The upper class comprises the aristocracy and the landed gentry. Most of the ministers in government are members of the aristocracy. Figures like Liverpool, Portishead, and Pole are lords who hold all the economic and political power in England. The landed gentry comprises owners of country estates who derive their income from that land in the form of rent or control over agricultural commodities. When Drawlight describes Strange to Norrell as “Jonathan Strange of Shropshire. Two thousand pounds a year” (241), he is marking Strange by the location and the income of his estate. Strange is thus a peer of Norrell’s, one of the reasons why Strange is willing to see him in London. Most of the characters in the novel belong to the upper class, which accounts for the outsized impact their use of magic and power has on England.
Between the upper class and working class is a small but growing middle class that includes industrialists, professionals like lawyers and doctors, and wealthy merchants. Through industry, marriage, and investment in schemes like the East India Company, this middle class accrues wealth, but they still don’t exercise the power that the aristocracy does. For example, Dr. Greysteel is wealthy enough to take Flora and his sister on an extensive tour of Italy but still complains of the cost. Arabella Woodhope is a vicar’s daughter who has an education but not much money; her marriage to Jonathan Strange, the son of landed gentry that has recovered its wealth, would be a success according to class-conscious ideas about marriage.
At the bottom of the social hierarchy are the working class and the poor. The engravers, the widow Mrs. Brandy, Stephen Black, and the “machine-breakers“ (576) who destroy magic-enhanced factories have varying degrees of financial stability, but they are all dependent on the upper classes for their pay. Even within that part of the working class, there are distinctions. Stephen Black is a member of the Peep-O’Day-Boys, a “club for the grander sort of male servants in London’s grand houses” (183), with his status derived from his work for the aristocracy in what is essentially a management position in today’s terms.
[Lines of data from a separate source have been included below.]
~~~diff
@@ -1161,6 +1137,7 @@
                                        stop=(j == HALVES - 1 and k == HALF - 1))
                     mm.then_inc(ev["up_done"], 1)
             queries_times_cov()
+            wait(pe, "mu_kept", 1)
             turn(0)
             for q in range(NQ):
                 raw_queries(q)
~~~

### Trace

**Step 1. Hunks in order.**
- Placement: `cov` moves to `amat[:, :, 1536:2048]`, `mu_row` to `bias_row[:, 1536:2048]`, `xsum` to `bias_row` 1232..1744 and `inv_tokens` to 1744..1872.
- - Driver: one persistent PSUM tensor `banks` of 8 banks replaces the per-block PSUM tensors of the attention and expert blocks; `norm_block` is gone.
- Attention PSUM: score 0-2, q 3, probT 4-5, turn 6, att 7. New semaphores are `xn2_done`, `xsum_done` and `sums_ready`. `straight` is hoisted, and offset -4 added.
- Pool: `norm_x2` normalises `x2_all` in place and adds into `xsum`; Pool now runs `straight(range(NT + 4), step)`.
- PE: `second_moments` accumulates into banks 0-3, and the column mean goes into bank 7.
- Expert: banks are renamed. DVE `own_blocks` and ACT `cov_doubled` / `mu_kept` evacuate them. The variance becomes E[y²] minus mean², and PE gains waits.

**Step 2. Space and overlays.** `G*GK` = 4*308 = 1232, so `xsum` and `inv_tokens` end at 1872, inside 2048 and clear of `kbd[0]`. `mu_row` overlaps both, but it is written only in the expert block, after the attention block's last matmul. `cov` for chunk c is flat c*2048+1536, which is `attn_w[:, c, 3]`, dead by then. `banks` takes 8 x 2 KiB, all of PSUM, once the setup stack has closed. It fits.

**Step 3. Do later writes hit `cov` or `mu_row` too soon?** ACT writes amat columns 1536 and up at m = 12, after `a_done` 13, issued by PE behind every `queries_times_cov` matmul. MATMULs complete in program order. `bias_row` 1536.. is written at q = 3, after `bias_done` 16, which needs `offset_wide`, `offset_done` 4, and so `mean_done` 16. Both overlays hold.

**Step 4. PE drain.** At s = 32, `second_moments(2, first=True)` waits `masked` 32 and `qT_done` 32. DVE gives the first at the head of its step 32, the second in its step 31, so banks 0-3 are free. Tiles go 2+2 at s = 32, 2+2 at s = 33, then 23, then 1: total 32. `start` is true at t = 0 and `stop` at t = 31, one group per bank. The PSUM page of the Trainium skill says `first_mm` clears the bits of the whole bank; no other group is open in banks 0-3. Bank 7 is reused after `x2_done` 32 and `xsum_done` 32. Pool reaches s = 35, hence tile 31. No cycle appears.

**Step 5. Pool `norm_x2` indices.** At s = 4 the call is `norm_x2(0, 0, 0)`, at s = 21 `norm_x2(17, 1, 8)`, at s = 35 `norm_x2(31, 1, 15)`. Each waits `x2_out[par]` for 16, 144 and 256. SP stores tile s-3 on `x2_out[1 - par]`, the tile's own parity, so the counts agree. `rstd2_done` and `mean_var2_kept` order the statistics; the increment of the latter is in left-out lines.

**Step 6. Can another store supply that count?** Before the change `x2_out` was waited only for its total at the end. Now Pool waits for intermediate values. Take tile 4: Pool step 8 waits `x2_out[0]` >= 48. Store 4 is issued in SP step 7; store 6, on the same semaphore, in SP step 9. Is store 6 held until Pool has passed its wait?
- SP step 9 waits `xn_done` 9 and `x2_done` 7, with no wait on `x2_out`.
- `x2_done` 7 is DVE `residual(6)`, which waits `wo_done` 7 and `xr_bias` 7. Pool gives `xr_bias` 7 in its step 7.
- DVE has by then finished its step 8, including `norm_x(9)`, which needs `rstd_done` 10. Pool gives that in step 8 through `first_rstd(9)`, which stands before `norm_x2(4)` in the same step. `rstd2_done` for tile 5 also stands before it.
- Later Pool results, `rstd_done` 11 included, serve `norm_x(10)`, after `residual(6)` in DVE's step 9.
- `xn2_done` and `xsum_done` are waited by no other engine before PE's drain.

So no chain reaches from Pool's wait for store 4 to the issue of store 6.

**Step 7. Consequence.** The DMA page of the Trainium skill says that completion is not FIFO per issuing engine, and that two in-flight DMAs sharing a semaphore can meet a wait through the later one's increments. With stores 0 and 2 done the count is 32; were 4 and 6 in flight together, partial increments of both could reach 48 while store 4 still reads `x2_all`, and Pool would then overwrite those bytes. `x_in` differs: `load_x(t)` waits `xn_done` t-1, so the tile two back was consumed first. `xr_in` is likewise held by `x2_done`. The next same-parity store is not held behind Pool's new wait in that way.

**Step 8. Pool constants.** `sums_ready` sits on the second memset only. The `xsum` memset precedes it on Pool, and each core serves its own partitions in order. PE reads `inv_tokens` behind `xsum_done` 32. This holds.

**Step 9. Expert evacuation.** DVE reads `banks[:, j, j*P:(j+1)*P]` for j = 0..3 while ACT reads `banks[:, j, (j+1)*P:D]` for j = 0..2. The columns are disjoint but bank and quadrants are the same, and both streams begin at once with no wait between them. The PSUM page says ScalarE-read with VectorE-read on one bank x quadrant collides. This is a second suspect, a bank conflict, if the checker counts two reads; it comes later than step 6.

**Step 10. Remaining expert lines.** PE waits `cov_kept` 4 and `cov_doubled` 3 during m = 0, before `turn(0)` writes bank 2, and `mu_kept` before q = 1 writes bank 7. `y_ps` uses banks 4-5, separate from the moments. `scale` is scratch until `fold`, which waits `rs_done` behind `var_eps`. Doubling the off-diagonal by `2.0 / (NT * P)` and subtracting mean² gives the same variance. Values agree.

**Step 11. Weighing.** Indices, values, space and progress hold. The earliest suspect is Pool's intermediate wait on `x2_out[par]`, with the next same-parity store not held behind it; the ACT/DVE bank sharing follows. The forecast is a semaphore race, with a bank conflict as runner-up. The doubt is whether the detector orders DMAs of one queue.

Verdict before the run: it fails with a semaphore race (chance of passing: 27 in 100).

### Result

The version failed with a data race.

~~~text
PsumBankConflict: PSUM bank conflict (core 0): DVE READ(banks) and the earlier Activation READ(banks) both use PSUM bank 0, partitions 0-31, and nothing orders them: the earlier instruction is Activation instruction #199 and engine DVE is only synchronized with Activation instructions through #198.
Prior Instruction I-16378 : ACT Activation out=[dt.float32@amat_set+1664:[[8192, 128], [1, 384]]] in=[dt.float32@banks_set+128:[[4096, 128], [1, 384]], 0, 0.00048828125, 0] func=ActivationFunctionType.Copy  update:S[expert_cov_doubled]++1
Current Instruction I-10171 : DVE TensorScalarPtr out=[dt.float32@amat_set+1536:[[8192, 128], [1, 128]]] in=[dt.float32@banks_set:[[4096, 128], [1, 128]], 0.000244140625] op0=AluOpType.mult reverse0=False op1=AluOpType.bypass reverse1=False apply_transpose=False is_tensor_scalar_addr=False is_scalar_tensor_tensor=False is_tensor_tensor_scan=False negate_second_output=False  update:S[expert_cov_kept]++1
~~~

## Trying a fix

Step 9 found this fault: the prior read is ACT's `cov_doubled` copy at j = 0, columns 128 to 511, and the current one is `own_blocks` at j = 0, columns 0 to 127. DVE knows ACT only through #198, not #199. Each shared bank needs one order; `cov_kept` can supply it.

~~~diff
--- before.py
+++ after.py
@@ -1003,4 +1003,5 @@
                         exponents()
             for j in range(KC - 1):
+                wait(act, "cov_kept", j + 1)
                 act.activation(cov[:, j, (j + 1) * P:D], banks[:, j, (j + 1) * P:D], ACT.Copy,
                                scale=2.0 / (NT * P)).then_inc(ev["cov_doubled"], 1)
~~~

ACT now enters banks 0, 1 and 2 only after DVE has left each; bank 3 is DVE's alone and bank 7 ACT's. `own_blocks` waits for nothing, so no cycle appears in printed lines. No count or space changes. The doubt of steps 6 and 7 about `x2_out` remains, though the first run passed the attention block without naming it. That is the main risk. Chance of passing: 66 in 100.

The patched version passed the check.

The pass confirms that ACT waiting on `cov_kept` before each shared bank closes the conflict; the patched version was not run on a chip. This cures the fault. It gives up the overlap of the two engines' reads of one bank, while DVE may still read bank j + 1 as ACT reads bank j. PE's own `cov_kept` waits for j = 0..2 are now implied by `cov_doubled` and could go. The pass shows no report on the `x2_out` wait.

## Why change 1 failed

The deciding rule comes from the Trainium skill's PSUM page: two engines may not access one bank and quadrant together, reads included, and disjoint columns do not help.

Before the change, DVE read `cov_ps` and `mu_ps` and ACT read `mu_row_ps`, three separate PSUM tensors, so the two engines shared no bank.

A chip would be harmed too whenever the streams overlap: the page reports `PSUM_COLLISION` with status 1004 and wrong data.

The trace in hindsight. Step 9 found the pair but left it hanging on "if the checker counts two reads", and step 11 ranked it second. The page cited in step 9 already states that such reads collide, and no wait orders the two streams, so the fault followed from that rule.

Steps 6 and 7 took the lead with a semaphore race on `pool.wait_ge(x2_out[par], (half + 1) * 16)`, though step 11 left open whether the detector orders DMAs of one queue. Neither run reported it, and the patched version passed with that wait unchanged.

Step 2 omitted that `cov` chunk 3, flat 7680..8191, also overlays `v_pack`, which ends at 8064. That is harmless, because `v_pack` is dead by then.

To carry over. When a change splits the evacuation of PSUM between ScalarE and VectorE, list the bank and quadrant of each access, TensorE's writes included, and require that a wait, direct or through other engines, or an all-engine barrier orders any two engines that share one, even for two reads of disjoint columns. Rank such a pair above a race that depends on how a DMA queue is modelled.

Vinculus and the engravers are the poor. The engravers survive by doing artistic piecework, but it is clear that they are near starving. Vinculus, a man with a prophetic book on his skin, is so poor that he is in danger of being forced to “go to the workhouse as a pauper” (216) until Strange gives him a pittance in exchange for Childermass’s spells. In the parlance of the time, a workhouse denoted spartan lodging given to the poor: an arrangement that frequently required work and limited freedom of movement. As Vinculus’s fear shows, this form of aid for the poor was a kind of punishment. Poverty and unemployment leave people who lack skills and trades vulnerable to those in power. Norrell, from his lofty class position, is thus able to run most of the street magicians out of the city with the help of the mayor.
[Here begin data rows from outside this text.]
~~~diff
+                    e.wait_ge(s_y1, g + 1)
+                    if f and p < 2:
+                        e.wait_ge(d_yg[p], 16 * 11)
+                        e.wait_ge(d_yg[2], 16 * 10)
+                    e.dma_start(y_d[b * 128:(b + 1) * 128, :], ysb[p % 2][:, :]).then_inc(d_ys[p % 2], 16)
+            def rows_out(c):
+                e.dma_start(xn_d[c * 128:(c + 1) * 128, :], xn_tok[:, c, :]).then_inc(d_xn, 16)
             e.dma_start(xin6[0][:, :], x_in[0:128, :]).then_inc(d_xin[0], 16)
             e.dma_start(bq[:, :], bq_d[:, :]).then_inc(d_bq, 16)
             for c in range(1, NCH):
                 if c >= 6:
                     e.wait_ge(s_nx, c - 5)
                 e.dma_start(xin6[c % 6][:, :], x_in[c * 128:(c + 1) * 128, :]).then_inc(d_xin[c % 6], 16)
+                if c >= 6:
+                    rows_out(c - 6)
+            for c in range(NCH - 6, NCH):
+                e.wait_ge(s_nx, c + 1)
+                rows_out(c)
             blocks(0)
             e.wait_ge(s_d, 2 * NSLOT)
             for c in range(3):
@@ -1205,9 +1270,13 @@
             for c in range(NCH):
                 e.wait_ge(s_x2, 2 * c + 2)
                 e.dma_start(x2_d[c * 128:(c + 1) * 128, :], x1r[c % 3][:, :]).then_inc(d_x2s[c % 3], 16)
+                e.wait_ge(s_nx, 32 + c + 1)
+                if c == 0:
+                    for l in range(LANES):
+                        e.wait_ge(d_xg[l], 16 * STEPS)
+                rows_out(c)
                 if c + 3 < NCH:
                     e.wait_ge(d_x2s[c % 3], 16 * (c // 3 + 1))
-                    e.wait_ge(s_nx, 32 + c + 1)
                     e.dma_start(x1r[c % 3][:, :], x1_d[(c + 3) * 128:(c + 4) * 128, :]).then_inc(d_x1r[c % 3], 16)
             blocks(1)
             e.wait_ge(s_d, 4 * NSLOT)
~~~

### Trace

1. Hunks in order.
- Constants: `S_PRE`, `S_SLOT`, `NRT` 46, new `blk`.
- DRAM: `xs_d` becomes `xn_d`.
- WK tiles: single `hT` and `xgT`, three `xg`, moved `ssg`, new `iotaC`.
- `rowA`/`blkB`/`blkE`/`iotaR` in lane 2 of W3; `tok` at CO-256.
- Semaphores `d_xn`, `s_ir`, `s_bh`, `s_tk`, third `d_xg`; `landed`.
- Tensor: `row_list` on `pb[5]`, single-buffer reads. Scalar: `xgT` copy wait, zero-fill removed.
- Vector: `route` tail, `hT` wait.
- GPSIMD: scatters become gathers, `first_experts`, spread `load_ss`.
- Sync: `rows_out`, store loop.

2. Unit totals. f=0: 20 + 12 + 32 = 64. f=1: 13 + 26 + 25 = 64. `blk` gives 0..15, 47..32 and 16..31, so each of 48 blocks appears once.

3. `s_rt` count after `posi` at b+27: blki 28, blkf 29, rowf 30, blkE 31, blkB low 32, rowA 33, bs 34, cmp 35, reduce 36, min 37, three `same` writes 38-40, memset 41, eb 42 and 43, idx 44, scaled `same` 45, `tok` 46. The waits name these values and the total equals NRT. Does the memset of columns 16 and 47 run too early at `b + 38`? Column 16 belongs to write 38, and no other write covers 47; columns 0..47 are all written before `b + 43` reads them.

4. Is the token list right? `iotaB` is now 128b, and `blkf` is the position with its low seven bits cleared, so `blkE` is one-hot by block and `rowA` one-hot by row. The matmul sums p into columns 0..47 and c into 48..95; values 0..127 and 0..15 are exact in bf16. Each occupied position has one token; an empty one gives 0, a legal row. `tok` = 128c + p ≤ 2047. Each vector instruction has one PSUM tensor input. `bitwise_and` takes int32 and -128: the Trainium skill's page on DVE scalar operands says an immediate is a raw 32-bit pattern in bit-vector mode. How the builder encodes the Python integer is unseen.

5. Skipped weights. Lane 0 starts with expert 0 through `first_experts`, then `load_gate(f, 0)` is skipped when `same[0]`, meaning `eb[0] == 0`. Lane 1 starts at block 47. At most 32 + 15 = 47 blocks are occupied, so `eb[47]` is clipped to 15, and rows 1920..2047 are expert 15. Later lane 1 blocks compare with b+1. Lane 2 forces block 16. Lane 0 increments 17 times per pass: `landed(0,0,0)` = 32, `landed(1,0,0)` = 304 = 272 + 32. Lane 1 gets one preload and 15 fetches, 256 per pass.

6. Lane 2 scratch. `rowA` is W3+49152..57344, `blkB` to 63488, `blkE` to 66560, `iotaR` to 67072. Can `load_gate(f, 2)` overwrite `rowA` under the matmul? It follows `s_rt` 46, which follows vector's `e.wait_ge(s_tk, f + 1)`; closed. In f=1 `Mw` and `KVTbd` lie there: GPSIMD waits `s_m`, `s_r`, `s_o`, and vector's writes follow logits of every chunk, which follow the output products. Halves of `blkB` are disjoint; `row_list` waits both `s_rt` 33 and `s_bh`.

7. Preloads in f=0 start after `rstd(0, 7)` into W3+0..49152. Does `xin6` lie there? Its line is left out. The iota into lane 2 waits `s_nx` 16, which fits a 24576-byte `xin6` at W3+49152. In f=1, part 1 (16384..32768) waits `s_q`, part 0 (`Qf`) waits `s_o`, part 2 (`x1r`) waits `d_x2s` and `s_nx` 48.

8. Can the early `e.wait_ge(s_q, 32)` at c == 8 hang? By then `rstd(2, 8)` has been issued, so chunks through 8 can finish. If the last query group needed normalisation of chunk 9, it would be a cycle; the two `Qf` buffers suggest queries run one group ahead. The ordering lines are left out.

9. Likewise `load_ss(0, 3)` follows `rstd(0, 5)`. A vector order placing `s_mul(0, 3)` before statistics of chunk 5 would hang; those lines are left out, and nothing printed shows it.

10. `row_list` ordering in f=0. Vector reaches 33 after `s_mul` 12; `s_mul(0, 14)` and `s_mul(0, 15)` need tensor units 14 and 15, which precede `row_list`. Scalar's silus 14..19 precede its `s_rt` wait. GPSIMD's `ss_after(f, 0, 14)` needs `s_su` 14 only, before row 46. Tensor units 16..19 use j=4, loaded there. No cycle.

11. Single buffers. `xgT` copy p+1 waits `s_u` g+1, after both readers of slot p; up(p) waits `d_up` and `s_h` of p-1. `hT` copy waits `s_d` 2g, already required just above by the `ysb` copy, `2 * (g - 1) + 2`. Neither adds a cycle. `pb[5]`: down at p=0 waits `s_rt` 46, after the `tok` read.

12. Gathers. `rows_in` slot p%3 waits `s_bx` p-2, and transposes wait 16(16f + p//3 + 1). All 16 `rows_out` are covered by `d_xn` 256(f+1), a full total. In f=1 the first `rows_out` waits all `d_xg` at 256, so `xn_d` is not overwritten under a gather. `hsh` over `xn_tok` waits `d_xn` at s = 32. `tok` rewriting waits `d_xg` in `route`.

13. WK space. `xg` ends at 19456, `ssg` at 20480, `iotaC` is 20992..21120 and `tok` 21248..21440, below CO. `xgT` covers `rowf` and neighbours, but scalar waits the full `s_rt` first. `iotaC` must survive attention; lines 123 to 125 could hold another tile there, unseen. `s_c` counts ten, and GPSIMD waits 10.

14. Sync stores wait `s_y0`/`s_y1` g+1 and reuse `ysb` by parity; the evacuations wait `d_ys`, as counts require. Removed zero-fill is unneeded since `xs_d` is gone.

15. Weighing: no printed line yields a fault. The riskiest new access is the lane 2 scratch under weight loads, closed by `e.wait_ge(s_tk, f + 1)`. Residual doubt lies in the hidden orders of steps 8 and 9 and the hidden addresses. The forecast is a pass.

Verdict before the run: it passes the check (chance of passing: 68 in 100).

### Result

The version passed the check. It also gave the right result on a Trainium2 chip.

Class is important in the novel because it determines how much power one has and how much control one has over important aspects of life. One of the reasons that people like Norrell fear uncontrolled magic is that it has the potential to make people like Vinculus important and people like Norrell irrelevant.
“Madness” is associated with magic in Jonathan Strange and Mr Norrell. The term “madness” stigmatizes and denigrates people with psychological illnesses, so it is seldom used today. However, “madness” and “mad” appear 121 times total in the novel, a stylistic decision on Clarke’s part that reflects the importance of this term in the advancement of the novel’s primary themes. In the 18th-century literature and culture that inspired Clarke, “madness” means something beyond psychological illness. There are several figures labeled as “mad” in the book—George III, Jonathan Strange at one point, Emma Pole, and Stephen Black. In all three examples, what counts as “madness” is the disruption of the social order. Historically, George III did have periods in his life when he was unable to govern, likely because of a psychological illness. In the novel, his mental state is the result of the magic of the man with the thistle-down hair. Clarke relies on the “madness” of the king to show the disruption of the boundary between the magical and mundane worlds.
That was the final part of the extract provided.